Grady started picking at the scab on his knuckles. It wasn’t quite ready to be removed, stung a bit; a little drop of blood sprang from the wound. “So he heard Book on the stairs and hid until he’d passed.”

“Or Raine was never here.” Jez hadn’t looked at him, but she fished a small packet of tissues from her other pocket and held it out to him.

He took one and dabbed gingerly at his hand. The pattern of blood on the tissue brought to his mind blooming poppies in driven snow. “I don’t see Isabel Raine as a killer.”

Jez lifted and dropped her shoulders quickly, started tapping again. “Anyone can become a killer if the motivations are there.”

Grady knew her theory on this, but he disagreed. He thought it required a special kind of ego-sickness to take a life, a core belief that your needs, your survival took precedence over all others. Unless it was a question of self- defense or to protect another, he believed you had to be at least a borderline sociopath to kill another person. Even if someone is overcome with rage, it takes amazing arrogance to kill. He didn’t see that in Isabel. He saw arrogance, but not that particular brand.

“Camilla Novak was the last link to the original crime,” Jez said. “Without her we don’t have any live leads. Only the cold-case file. Someone knew that.”

“There might be something in her apartment,” said Grady. “We don’t know.”

“We won’t find anything there,” she said quickly. He knew she was thinking of the Raines’ apartment and the office where every scrap of important paper and data had been removed. “If there was anything, one of the Raines took it.”

“One of the Raines? You really think she could be a part of this.”

Jez snapped the gum in her mouth, looked up and down the hallway. “Where would Marcus Raine hide? If he heard Book coming?”

Grady glanced around. A typical downtown building with old tile floors and high ceilings, gray walls, hard stone stairs. “He could have gone up a flight,” he said. “Come back down when Book entered the apartment.”

Jez tilted her head to the side, walked over to the banister and gazed up the stairwell. She gave a reluctant nod.

“After Book came inside, Isabel Raine left,” Grady said, “claiming she’d find her husband and make things right for her sister’s family.”

“And he just let her go?”

“What was he going to do? Physically restrain her?”

“It wouldn’t have been a bad idea. She’d look less guilty if she stuck around. Did she take anything with her?”

“Erik Book says no.” Grady was skeptical. He felt that Book was holding back, wanting to protect his sister-in- law-or maybe his own interests. At the moment, people who looked like victims yesterday weren’t looking as innocent today.

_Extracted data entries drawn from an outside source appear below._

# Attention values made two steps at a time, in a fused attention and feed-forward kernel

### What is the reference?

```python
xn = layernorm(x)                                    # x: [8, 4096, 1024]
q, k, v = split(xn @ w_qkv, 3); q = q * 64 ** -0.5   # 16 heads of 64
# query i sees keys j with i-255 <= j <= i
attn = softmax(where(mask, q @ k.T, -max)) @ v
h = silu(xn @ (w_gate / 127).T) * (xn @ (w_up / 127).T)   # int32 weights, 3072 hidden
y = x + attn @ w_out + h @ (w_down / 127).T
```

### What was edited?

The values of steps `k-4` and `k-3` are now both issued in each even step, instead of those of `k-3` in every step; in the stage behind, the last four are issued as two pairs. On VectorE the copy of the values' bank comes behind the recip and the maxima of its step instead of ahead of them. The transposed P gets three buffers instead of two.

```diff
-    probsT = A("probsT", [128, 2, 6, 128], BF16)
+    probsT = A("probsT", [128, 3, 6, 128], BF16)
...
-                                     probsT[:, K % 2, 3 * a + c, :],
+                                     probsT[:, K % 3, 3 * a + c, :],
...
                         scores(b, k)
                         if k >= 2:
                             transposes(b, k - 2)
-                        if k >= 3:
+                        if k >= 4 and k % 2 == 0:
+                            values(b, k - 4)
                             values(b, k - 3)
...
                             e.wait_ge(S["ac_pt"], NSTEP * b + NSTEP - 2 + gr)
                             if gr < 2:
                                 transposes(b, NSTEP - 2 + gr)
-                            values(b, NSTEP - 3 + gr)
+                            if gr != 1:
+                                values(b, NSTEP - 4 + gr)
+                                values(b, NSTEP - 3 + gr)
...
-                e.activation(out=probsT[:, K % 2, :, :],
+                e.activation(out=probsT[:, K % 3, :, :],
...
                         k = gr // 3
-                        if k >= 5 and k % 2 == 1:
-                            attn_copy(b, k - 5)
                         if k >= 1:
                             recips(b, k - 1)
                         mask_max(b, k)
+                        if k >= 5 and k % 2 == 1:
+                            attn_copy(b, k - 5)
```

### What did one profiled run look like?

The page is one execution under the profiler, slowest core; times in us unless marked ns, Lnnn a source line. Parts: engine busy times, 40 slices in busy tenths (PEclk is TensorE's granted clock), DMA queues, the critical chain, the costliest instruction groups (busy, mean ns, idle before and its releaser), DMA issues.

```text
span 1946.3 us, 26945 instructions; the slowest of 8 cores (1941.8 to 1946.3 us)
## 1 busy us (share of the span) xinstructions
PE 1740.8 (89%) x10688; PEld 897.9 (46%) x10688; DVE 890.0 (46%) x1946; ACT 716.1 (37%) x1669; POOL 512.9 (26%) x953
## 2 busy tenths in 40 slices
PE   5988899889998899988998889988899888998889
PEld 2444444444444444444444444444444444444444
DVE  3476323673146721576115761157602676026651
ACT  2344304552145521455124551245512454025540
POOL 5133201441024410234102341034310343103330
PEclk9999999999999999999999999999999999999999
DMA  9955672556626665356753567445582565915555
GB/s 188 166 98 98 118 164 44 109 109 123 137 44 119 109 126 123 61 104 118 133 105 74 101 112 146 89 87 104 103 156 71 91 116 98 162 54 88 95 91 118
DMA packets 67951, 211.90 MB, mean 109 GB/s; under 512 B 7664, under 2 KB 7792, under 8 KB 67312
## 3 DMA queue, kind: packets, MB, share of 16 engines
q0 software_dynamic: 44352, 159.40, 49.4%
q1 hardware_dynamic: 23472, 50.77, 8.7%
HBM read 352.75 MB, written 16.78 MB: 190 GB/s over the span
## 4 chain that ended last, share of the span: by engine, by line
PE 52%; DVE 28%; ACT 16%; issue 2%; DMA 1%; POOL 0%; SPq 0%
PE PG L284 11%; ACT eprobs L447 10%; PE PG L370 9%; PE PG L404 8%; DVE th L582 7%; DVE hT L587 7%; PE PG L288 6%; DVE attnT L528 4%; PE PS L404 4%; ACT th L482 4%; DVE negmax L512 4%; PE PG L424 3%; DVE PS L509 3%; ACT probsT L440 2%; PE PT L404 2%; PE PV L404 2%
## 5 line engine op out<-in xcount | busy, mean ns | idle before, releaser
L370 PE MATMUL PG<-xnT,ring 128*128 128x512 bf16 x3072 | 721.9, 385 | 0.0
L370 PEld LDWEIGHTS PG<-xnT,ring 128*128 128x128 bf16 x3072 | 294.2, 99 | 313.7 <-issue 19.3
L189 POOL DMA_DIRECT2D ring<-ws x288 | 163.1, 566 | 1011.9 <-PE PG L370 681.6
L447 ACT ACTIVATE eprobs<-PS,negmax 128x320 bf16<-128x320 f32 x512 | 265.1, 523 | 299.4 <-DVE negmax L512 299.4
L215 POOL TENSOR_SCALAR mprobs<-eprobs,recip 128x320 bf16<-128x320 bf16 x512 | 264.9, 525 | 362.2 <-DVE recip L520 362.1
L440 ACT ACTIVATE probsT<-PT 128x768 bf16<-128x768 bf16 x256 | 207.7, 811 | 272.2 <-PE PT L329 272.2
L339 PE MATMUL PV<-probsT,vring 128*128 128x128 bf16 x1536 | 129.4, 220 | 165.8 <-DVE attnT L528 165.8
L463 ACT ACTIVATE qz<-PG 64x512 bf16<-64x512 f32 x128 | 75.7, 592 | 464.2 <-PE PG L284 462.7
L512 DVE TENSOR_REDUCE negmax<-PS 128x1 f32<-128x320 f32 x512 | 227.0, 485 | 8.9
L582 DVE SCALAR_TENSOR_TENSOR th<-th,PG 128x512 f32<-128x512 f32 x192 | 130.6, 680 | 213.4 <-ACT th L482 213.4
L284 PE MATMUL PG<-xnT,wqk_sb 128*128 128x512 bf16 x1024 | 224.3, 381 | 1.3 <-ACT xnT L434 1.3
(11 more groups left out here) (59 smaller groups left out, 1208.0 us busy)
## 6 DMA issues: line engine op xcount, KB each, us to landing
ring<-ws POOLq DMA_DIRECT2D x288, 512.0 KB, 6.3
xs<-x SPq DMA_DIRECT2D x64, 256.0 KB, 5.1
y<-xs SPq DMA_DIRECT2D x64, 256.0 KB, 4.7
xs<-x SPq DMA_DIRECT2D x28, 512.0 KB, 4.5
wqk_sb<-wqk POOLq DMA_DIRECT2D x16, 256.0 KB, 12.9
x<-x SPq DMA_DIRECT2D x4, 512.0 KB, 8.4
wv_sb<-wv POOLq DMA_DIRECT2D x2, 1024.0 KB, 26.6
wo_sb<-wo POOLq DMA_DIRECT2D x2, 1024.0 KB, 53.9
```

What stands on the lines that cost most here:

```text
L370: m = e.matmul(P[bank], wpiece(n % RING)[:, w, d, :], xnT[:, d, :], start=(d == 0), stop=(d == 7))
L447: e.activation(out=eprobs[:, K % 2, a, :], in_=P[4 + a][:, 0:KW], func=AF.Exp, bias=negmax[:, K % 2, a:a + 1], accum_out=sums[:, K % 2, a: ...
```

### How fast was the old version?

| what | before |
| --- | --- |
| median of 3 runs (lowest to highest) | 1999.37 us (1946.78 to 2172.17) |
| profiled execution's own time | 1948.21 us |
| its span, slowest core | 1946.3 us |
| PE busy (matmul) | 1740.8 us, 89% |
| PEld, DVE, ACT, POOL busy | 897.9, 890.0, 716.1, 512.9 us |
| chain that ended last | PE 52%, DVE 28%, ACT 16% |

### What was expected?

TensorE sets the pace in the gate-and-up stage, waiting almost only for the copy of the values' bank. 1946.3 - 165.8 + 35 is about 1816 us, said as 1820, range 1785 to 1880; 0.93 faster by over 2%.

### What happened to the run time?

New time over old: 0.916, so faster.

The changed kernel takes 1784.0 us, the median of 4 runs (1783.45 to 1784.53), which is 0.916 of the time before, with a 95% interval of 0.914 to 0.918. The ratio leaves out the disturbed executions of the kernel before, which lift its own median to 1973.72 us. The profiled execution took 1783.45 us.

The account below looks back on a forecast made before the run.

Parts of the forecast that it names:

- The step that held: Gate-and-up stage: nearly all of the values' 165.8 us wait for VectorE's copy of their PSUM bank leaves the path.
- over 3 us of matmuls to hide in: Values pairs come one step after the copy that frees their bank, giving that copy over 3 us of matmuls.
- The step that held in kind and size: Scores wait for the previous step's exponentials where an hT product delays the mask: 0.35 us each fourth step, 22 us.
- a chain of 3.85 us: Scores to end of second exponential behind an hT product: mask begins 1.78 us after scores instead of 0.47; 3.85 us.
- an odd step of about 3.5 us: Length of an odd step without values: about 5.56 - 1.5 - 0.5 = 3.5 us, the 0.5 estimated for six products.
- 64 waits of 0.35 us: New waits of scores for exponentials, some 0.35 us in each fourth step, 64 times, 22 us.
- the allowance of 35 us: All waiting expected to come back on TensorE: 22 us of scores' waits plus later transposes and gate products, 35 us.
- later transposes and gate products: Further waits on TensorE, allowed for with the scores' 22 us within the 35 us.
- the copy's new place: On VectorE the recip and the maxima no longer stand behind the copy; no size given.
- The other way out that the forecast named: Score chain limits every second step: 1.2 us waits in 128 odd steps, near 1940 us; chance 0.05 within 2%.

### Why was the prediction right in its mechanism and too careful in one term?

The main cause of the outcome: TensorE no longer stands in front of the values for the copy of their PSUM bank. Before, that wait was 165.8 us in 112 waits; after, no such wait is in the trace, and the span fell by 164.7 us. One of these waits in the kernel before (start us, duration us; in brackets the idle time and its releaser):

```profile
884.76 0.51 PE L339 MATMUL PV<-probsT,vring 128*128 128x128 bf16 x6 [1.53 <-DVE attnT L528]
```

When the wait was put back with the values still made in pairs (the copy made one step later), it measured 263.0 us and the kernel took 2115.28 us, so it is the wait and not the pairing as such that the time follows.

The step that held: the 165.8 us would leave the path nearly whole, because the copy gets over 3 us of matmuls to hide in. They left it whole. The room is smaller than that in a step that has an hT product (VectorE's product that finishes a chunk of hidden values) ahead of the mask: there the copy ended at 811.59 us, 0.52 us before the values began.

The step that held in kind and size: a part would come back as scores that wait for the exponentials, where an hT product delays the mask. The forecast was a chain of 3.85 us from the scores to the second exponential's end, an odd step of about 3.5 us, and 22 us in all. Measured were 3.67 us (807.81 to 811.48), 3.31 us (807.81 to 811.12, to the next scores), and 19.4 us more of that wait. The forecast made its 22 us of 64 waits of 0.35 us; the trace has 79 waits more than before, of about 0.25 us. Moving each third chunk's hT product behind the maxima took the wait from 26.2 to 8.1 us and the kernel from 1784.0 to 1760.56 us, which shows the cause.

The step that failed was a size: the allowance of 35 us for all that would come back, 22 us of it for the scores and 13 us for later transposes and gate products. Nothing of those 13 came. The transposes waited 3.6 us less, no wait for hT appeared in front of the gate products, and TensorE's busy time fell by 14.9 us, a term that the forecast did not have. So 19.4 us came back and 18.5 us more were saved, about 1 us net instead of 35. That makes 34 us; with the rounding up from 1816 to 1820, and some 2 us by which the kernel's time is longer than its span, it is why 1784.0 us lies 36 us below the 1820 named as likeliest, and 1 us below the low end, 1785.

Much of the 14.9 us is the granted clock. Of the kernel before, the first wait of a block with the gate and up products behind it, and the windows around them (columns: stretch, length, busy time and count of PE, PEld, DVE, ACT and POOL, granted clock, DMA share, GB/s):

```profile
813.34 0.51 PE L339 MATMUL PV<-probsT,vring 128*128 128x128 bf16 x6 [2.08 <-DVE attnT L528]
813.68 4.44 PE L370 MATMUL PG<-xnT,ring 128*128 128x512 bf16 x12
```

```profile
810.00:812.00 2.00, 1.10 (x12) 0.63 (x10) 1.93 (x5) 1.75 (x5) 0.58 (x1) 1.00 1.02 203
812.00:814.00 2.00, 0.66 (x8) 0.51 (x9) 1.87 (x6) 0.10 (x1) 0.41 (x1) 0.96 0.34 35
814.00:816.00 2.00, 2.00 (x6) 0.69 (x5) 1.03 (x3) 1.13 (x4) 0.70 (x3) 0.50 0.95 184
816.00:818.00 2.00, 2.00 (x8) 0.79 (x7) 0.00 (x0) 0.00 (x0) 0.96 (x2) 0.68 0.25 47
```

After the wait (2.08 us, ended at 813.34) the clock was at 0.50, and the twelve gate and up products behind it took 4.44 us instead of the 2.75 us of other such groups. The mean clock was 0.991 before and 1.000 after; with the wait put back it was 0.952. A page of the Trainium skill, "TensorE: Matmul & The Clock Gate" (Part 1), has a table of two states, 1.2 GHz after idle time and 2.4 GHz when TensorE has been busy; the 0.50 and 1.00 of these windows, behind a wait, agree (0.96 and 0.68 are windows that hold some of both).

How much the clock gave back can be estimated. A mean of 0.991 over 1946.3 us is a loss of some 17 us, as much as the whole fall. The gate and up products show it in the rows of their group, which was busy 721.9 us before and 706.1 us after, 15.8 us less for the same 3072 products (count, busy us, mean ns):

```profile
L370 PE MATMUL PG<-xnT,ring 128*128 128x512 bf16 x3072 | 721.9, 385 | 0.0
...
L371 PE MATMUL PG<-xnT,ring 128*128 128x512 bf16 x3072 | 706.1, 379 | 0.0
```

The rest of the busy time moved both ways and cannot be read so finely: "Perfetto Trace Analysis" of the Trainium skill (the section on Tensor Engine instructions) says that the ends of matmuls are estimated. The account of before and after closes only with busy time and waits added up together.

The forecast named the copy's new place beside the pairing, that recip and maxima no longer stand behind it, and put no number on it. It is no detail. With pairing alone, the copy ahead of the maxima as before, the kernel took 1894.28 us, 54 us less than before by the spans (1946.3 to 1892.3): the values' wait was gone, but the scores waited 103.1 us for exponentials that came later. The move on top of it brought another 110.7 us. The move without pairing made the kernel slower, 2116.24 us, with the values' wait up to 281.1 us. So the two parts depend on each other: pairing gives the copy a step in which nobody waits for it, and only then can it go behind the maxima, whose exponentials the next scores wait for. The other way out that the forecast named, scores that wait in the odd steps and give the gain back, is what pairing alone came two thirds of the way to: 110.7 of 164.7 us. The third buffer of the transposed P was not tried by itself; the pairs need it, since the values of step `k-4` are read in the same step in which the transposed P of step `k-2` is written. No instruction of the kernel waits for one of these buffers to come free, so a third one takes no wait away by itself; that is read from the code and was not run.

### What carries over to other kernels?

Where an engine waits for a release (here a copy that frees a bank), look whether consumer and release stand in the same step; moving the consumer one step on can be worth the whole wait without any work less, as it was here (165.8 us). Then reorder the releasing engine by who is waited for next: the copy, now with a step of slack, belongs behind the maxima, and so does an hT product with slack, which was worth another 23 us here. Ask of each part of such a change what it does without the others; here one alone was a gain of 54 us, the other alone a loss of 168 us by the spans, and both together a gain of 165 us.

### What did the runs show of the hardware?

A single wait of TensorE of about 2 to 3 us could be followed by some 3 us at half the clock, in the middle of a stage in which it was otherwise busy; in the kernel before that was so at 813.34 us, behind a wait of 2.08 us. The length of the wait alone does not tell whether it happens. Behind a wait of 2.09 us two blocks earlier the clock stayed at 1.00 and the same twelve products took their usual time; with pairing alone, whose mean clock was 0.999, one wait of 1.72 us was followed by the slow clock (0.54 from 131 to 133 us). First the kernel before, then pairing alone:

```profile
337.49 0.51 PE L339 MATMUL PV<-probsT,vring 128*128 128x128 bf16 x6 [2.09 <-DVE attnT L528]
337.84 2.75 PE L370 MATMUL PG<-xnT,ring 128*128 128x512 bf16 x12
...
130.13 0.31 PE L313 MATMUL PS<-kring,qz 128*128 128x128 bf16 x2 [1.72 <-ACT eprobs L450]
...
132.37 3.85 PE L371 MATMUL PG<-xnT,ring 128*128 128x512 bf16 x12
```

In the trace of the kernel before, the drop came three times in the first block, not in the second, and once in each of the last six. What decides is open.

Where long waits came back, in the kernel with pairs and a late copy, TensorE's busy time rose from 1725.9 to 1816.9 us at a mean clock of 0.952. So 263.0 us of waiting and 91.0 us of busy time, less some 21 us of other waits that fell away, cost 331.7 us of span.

“But where’s Novak’s purse? Coat’s on the couch, like she was getting ready to leave,” Jez asked.

Grady shook his head slowly. “No purse, no cell phone, no keys, no wallet in the residence.”

“Someone took her bag.”

“Seems so,” he said. “Did you see the stamp on her hand?”

“She’s a hot, single woman living in New York City. Of course she has a club stamp on her hand.”

“Yeah, but the club’s in Queens.”

Jez wrinkled her nose. “Queens? That’s weird. No self-respecting Manhattanite goes to Queens to party.”

More laughter wafted out the apartment door, and Grady felt a fresh wave of annoyance and frustration. He tried to tamp it down, didn’t want to lose his temper. He was already getting a reputation.